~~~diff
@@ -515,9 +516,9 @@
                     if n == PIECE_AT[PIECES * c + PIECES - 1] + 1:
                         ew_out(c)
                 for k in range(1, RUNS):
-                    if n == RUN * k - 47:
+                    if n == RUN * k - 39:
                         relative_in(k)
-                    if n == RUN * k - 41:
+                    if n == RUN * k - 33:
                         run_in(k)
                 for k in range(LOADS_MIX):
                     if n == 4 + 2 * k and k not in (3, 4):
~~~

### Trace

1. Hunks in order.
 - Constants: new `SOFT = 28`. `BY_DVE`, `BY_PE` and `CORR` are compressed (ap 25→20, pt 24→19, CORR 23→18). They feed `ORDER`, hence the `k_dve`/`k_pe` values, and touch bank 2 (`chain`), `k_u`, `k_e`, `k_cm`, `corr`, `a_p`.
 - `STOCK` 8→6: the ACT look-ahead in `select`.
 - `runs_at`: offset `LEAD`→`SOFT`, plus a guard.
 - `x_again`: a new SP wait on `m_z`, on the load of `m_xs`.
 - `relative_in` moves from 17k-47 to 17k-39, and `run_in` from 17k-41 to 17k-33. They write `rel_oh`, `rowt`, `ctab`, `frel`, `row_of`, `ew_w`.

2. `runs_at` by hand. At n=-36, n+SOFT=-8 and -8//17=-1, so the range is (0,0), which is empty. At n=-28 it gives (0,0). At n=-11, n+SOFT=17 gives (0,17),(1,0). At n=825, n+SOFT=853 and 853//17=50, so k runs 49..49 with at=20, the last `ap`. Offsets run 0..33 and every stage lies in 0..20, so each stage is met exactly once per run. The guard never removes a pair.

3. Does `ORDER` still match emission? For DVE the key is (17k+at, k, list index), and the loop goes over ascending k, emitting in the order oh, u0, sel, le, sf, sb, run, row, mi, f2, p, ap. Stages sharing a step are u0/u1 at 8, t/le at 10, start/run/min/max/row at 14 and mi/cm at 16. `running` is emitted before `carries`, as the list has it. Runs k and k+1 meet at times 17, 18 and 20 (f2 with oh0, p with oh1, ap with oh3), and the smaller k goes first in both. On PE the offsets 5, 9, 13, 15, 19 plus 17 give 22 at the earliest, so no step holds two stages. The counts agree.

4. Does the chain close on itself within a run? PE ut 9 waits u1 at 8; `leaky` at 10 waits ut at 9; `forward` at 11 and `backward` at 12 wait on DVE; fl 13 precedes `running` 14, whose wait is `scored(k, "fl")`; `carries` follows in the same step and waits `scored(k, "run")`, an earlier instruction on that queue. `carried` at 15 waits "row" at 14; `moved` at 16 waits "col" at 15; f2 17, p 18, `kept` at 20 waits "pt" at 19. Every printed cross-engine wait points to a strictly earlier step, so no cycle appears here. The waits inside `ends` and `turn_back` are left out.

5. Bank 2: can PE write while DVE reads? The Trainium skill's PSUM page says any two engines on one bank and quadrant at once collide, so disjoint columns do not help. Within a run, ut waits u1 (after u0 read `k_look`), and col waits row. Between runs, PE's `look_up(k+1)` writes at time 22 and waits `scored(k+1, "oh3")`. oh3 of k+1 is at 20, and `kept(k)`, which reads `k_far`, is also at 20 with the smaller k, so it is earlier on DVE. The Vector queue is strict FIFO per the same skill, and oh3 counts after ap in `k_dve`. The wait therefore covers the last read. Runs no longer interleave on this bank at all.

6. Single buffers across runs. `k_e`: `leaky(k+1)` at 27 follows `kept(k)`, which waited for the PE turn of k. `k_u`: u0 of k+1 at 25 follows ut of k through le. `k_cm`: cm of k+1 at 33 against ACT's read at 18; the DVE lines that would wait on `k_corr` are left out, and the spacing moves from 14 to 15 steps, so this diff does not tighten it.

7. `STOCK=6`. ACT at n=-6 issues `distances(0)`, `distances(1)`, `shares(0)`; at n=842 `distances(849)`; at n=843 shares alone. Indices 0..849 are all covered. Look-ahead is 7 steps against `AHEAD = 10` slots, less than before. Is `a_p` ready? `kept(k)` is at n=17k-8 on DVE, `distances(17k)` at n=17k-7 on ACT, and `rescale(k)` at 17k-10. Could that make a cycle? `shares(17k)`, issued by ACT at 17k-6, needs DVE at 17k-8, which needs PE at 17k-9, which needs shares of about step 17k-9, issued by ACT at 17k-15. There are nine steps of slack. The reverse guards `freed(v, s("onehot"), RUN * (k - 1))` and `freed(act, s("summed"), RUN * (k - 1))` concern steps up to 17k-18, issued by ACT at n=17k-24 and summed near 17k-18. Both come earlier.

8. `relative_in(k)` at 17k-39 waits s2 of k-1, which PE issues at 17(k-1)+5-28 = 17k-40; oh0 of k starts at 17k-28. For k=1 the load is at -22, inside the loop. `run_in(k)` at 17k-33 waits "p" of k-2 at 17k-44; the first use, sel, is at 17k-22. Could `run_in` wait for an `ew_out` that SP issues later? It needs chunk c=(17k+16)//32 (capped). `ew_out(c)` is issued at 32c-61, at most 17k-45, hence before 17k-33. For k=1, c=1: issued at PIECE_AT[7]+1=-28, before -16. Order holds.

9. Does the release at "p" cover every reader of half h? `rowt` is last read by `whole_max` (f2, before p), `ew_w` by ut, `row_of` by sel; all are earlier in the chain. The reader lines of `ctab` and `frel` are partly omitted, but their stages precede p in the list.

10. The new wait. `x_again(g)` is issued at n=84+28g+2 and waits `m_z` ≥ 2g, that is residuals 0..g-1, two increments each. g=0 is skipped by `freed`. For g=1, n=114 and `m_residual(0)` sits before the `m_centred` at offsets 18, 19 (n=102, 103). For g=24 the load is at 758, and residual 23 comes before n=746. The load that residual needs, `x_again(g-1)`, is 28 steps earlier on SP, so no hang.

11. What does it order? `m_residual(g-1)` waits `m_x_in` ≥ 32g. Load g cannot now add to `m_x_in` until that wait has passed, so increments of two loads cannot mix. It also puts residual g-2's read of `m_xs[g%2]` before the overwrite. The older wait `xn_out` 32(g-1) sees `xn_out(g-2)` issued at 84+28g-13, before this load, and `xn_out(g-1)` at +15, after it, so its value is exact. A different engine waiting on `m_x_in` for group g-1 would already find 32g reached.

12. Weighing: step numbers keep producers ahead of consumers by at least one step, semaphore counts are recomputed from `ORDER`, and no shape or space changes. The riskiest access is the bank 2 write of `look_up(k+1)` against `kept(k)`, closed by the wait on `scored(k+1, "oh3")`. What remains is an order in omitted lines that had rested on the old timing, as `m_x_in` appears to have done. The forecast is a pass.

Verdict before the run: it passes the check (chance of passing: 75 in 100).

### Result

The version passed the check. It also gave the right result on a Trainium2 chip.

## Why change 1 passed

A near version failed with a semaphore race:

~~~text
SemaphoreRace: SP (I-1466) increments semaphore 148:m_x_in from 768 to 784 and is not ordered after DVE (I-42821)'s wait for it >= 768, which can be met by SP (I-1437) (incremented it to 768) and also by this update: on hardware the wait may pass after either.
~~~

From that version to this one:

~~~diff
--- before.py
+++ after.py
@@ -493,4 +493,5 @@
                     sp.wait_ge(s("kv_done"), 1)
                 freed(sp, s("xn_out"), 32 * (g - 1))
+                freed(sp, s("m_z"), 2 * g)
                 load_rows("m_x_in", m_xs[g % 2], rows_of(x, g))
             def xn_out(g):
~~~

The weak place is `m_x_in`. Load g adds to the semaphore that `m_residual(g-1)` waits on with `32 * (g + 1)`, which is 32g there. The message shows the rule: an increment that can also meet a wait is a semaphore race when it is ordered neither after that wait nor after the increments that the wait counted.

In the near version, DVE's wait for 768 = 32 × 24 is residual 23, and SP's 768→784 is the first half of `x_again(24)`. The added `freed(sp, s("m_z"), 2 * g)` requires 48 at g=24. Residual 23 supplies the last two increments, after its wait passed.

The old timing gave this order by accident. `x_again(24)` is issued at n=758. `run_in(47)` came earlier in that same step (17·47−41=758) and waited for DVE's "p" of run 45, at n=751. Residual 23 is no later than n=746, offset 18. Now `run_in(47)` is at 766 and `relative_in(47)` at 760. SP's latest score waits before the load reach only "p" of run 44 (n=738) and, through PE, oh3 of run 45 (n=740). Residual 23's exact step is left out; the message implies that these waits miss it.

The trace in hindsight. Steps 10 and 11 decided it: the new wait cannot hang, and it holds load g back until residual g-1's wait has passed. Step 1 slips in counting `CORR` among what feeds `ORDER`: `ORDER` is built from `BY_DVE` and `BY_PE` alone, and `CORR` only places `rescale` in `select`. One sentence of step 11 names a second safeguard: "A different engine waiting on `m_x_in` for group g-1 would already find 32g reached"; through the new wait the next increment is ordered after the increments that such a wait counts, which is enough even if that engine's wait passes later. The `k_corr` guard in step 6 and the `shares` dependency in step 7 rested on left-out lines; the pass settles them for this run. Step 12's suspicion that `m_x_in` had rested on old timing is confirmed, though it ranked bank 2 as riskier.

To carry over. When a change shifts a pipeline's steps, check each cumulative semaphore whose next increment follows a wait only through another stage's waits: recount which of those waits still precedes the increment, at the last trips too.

================================

#### Exercise details
What is needed is an exact copy of the lines above, from the one containing "plus a guard." through the one containing "removes a pair.", with nothing added.

#### Solved exercise
 - `runs_at`: offset `LEAD`→`SOFT`, plus a guard.
 - `x_again`: a new SP wait on `m_z`, on the load of `m_xs`.
 - `relative_in` moves from 17k-47 to 17k-39, and `run_in` from 17k-41 to 17k-33. They write `rel_oh`, `rowt`, `ctab`, `frel`, `row_of`, `ew_w`.

2. `runs_at` by hand. At n=-36, n+SOFT=-8 and -8//17=-1, so the range is (0,0), which is empty. At n=-28 it gives (0,0). At n=-11, n+SOFT=17 gives (0,17),(1,0). At n=825, n+SOFT=853 and 853//17=50, so k runs 49..49 with at=20, the last `ap`. Offsets run 0..33 and every stage lies in 0..20, so each stage is met exactly once per run. The guard never removes a pair.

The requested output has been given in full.